The views expressed are those of the author and do not necessarily reflect the position of FORESIGHT Climate & Energy
Subsidies for biomass burning are jeopardising South Korean renewables. It is time to speak up against this polluting and climate-damaging fuel.
Burning wood as a “renewable” fuel in power plants emits more greenhouse gas compared to fossil fuels and can degrade the forests that are harvested for fuel. Nonetheless, similar to what happened in the European Union, the South Korean government has promoted forest biomass as an emissions-free renewable energy with generous subsidies, leading to a surge in new wood-burning plants and old power plants co-firing wood pellets with coal.
In recent years, South Korea has become the third largest importer of wood pellets in the world, spending $460 million on importing 3.4 million metric tons in 2018 alone from Vietnam, Indonesia, and as far afield as the United States and Canada, where wood pellets are increasingly being sourced from forests that are hundreds to thousands of years old.

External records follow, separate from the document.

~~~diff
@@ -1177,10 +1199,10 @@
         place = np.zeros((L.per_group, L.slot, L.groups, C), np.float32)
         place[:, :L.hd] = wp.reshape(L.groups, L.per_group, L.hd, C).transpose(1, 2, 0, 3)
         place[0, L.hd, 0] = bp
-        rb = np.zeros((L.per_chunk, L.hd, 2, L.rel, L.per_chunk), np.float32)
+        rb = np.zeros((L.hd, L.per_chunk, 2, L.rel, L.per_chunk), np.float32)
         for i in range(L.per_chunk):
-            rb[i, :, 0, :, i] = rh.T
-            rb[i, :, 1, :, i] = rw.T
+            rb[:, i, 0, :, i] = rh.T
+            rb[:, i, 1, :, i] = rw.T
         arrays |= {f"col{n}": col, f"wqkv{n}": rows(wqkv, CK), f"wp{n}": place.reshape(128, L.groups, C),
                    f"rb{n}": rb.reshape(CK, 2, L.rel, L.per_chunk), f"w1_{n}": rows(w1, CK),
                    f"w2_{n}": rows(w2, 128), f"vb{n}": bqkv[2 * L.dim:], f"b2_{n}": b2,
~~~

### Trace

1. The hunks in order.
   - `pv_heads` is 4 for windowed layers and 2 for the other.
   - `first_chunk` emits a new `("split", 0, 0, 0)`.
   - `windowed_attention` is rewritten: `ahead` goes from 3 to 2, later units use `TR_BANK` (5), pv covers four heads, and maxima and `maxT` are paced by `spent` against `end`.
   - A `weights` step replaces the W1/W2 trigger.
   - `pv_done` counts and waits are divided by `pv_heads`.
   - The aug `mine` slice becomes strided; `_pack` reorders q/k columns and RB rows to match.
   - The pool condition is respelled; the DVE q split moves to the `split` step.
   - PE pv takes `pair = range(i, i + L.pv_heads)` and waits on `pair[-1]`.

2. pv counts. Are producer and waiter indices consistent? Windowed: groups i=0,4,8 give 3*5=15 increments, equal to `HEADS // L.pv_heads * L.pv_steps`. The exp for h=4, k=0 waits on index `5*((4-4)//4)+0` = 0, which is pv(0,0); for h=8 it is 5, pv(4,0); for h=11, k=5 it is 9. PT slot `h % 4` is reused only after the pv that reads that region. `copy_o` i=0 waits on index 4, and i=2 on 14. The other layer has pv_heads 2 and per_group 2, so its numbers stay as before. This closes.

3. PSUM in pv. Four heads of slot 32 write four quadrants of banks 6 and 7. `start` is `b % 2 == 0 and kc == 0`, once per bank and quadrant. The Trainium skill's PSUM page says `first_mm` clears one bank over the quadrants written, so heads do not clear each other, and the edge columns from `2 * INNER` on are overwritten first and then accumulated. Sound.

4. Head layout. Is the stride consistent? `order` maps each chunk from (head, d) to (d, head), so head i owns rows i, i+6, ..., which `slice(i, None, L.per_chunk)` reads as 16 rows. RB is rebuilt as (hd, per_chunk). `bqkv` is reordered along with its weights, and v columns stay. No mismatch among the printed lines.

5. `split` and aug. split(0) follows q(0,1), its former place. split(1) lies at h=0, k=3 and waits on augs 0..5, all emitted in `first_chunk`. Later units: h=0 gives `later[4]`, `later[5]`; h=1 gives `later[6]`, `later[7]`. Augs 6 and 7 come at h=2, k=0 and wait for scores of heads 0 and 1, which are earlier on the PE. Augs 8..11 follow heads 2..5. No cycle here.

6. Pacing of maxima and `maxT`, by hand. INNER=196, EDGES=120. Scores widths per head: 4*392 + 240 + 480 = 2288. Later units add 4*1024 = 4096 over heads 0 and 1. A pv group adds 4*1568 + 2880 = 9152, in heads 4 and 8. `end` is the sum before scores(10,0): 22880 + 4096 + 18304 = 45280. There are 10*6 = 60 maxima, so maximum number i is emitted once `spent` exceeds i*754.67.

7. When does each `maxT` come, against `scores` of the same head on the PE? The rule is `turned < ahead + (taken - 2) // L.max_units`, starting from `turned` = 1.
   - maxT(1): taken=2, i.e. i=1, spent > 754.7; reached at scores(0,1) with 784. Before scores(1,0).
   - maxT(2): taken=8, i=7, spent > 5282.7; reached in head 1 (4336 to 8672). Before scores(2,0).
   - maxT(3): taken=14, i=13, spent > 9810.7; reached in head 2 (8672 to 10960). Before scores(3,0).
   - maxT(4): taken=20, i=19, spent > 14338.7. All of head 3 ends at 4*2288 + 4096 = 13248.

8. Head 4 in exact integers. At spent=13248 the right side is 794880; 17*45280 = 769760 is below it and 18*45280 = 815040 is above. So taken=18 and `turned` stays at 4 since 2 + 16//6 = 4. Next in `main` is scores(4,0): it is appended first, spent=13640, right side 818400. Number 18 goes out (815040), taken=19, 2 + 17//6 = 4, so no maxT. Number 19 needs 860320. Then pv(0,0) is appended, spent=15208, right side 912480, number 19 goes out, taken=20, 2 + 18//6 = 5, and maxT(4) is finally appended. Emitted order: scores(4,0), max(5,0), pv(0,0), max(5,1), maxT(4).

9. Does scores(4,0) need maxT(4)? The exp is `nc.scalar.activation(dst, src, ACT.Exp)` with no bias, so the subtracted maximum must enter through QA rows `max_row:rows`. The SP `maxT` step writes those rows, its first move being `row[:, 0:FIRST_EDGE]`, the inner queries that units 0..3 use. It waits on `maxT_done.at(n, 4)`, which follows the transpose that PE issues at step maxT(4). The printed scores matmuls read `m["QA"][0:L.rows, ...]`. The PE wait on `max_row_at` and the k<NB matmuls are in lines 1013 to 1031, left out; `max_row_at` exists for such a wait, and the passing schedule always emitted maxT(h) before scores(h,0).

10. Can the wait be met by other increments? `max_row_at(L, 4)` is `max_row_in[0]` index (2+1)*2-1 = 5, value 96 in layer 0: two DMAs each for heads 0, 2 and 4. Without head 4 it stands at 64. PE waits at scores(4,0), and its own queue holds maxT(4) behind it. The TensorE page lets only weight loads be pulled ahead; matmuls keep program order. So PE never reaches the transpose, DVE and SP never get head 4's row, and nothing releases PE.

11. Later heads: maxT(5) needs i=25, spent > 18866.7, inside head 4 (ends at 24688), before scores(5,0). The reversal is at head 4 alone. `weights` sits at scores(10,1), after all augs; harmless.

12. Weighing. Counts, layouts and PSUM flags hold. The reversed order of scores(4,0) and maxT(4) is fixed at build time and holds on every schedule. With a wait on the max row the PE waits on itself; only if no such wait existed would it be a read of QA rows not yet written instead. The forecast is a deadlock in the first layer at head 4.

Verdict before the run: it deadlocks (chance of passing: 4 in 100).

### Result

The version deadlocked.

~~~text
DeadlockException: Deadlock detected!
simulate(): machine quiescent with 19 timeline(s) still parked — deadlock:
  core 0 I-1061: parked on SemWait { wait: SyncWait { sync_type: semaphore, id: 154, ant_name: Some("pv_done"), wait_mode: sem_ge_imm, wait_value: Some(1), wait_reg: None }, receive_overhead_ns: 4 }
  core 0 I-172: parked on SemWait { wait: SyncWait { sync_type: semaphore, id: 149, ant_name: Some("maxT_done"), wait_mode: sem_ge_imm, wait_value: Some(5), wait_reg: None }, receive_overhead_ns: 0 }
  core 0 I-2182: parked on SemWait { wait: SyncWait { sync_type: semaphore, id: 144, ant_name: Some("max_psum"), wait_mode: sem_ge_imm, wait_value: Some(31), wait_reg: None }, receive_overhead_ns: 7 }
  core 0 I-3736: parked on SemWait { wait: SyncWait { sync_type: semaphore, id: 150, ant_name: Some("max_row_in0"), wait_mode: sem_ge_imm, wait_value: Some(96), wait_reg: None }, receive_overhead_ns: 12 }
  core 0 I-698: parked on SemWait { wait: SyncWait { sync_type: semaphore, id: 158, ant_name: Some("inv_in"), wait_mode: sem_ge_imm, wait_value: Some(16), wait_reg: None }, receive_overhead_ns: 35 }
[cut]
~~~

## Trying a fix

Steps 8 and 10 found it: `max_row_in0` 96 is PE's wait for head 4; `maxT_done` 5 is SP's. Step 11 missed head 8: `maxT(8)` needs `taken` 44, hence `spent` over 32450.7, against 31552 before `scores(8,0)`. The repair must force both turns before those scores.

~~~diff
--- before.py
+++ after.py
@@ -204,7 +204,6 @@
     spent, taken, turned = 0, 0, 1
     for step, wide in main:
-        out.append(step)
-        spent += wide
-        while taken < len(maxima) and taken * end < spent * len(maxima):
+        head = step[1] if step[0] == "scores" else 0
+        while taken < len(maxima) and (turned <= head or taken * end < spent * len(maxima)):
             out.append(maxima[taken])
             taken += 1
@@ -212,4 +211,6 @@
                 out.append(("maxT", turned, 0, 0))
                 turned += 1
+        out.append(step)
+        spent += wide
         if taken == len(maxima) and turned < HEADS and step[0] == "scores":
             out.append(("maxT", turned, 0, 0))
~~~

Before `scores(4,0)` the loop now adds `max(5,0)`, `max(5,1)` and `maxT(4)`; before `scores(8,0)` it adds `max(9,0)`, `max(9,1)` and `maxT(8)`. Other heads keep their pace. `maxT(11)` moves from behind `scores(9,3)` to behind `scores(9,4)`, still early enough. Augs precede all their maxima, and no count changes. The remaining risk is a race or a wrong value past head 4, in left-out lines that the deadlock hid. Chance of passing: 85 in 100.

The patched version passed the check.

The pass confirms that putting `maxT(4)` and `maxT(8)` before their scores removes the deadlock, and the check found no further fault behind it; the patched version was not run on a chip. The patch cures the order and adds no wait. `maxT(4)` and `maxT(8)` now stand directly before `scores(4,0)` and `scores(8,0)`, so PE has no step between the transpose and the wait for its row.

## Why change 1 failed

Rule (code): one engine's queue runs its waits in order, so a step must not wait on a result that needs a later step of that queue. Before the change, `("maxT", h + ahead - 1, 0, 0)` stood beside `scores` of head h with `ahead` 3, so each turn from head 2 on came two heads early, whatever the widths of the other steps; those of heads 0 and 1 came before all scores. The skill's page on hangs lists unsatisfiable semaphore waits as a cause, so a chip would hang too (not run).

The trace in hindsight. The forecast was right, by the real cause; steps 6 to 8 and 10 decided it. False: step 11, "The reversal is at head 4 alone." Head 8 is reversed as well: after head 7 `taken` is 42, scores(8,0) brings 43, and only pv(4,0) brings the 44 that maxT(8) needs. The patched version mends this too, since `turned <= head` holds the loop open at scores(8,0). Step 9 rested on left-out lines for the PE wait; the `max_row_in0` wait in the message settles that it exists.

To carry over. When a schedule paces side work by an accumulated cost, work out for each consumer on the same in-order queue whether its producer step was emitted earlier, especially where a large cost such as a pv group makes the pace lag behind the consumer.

Furthermore, data from the South Korean biomass industry shows that wood burning releases as much, or even more, harmful air pollution as coal per megawatt-hour, in a country that last year saw emergency powers passed to curb the “social disaster” of air pollution and the temporary closure of a quarter of the coal fleet.
But the damage goes even further. As in Europe, subsidised biomass burning in South Korea is not just encouraging environmental degradation, it is competing for funding and grabbing market share from genuinely clean renewables like wind and solar. Between 2014 and 2017, bioenergy projects received nearly 40% of all Renewable Energy Certificates issued by the government—more than any other type of “renewable” power.
With these generous subsidies, use of biomass for energy increased more than sixty-fold during the same period, with more than two-thirds being co-fired with coal, thereby extending the life of these polluting plants which we so desperately need to phase out. The situation is now so acute that South Korean solar operators have taken the unprecedented step of challenging biomass subsidies in the courts.
South Korea’s government followed the European Union’s lead in promoting biomass as a “zero emission” renewable energy. But now, as the destructive consequences of that choice emerge, the EU story and Korea story share common features. Wood use for energy is hollowing out forests and increasing greenhouse gas emissions. And the financial costs are also heavy, with EU member states allocating over €6 billion a year to subsidise biomass burning; subsidies that could instead be allocated to truly zero-emissions renewable energy.
As the European Commission considers reforming the Renewable Energy Directive to take account of a higher 2030 target for renewable energy, much is being made of attempts to restrict the harvesting of wood for energy to by-products from other industrial and forestry activities, such from sawmills.
But this policy simply has not worked in South Korea and appears to have led to the quadrupling of so-called ‘unused biomass’ production in the first half of 2019, compared to the second half of 2018 when these amendments were brought in.
There are many other examples globally of this kind of practice with the essential problem being that governments keep expanding the definition of what constitutes ‘unused biomass’ due to a strong industry lobby, leading to large volumes of whole wood being harvested for electricity generation.
As the European Commission increases the ambition of its renewable energy and emissions reduction targets under the European Green Deal, lawmakers would do well to set a good example for South Korea and others to follow. Truly clean energy like wind and solar will only flourish and deliver its benefits to our climate only when countries end their dependence on polluting wood biomass for renewable energy.